Involvement of a Protein Kinase Activity Inducer in DNA Double Strand Break Repair and Radioresistance of Deinococcus radiodurans

Abstract

Transgenic bacteria producing pyrroloquinoline quinone, a known cofactor for dehydrogenases and an inducer of a periplasmic protein kinase activity, show resistance to both oxidative stress and protection from nonoxidative effects of radiation and DNA-damaging agents. Deinococcus radiodurans R1 encodes an active pyrroloquinoline quinone synthase, and constitutive synthesis of pyrroloquinoline quinone occurred in wild-type bacteria. Disruption of a genomic copy of pqqE resulted in cells that lacked this cofactor.

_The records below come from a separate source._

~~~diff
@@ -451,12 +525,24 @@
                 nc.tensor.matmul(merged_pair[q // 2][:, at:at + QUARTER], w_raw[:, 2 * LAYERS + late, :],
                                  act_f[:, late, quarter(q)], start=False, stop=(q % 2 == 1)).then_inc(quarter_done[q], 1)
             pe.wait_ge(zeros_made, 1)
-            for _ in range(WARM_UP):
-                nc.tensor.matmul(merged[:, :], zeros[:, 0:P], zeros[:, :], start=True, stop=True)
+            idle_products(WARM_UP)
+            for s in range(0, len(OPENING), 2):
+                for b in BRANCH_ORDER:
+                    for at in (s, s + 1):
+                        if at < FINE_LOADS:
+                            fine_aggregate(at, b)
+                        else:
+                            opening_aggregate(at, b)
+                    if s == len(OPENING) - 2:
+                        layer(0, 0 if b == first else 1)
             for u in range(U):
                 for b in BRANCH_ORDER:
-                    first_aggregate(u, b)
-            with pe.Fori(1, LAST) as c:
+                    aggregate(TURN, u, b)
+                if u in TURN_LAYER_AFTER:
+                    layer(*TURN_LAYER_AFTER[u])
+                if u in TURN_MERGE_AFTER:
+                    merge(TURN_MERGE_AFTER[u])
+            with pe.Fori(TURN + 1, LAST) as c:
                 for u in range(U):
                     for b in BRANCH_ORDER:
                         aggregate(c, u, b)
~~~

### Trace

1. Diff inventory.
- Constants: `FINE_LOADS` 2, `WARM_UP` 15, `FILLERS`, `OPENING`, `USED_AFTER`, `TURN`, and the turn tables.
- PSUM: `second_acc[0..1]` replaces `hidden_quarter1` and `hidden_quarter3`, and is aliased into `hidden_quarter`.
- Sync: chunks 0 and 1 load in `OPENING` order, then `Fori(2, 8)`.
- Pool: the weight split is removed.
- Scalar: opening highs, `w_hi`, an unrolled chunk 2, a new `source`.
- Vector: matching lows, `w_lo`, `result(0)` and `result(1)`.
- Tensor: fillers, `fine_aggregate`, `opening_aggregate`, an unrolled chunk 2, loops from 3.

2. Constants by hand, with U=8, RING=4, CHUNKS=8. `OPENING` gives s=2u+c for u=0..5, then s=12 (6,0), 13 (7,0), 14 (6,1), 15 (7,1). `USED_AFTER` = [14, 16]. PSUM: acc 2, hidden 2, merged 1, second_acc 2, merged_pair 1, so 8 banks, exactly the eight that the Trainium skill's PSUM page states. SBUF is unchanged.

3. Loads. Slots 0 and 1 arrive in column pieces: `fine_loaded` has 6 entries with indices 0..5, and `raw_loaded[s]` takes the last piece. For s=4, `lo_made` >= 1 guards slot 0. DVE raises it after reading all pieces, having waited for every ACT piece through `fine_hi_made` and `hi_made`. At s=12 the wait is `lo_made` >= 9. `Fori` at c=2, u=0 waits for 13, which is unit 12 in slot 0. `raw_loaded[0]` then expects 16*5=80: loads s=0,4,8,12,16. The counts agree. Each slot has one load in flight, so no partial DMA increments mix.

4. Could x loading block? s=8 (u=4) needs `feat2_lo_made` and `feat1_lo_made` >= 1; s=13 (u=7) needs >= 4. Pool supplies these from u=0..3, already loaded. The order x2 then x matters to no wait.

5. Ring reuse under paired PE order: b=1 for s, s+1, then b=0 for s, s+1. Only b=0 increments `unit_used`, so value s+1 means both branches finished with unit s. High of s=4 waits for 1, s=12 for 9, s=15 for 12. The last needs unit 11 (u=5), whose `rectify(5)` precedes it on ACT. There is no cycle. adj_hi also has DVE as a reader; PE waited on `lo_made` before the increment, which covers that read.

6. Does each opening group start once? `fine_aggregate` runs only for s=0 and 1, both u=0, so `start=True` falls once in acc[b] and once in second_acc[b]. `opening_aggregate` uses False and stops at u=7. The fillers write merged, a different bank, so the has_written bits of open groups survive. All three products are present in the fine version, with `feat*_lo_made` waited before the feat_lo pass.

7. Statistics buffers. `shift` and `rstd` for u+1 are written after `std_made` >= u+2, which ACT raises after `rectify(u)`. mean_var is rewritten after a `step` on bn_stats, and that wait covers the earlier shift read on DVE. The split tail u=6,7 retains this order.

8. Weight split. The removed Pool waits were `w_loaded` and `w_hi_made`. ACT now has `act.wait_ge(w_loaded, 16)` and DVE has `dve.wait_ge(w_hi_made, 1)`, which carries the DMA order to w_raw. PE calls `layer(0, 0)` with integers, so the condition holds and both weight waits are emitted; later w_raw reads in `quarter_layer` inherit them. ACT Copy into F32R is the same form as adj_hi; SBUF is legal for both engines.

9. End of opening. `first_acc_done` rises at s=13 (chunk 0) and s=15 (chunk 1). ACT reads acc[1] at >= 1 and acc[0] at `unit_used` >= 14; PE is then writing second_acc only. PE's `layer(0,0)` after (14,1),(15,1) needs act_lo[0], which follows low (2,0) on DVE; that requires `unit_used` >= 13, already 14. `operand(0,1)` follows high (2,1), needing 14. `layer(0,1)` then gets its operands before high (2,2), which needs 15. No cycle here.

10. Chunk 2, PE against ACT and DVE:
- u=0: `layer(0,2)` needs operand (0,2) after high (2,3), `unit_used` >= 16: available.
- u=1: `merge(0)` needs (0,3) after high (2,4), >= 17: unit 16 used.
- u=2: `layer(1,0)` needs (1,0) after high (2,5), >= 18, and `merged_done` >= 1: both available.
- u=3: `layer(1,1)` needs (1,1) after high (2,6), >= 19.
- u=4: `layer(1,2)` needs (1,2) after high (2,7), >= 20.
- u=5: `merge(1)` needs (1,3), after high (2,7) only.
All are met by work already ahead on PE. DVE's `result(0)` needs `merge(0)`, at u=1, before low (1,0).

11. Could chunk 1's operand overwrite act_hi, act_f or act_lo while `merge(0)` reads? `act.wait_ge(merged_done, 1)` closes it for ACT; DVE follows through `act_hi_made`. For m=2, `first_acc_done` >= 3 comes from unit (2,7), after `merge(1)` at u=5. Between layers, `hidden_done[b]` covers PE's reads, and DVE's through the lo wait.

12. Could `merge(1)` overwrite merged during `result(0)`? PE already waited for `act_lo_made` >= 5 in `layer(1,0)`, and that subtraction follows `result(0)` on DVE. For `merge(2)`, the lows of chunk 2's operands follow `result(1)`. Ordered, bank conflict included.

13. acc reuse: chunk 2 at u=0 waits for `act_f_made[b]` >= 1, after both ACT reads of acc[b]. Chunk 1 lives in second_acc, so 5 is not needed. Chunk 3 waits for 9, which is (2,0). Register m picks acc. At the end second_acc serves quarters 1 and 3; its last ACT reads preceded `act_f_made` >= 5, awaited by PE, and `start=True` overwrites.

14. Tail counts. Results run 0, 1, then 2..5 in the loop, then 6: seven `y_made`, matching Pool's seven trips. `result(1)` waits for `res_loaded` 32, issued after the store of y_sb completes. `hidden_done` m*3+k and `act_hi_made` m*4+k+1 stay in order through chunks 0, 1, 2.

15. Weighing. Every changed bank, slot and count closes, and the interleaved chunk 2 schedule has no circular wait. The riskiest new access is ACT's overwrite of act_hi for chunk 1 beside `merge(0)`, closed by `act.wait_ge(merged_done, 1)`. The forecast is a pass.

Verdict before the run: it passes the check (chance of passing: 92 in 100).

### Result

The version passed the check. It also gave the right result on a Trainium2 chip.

The mutant showed a nearly 3-log decrease in γ radiation resistance and a 2-log decrease in mitomycin C tolerance compared to wild-type cells. The mutant cells did not show sensitivity to UVC radiation. Expression of pyrroloquinoline quinone synthase in trans showed that there was functional complementation of γ resistance and mitomycin C tolerance in the pqqE mutant. The sensitivity to γ radiation was due to impairment or slow kinetics of DNA double strand break repair. Low levels of ³²P incorporation were observed in total soluble proteins of mutant cells compared to the wild type. The results suggest that pyrroloquinoline quinone has a regulatory role as a cofactor for dehydrogenases and an inducer of selected protein kinase activity in radiation resistance and DNA strand break repair in a radioresistant bacterium.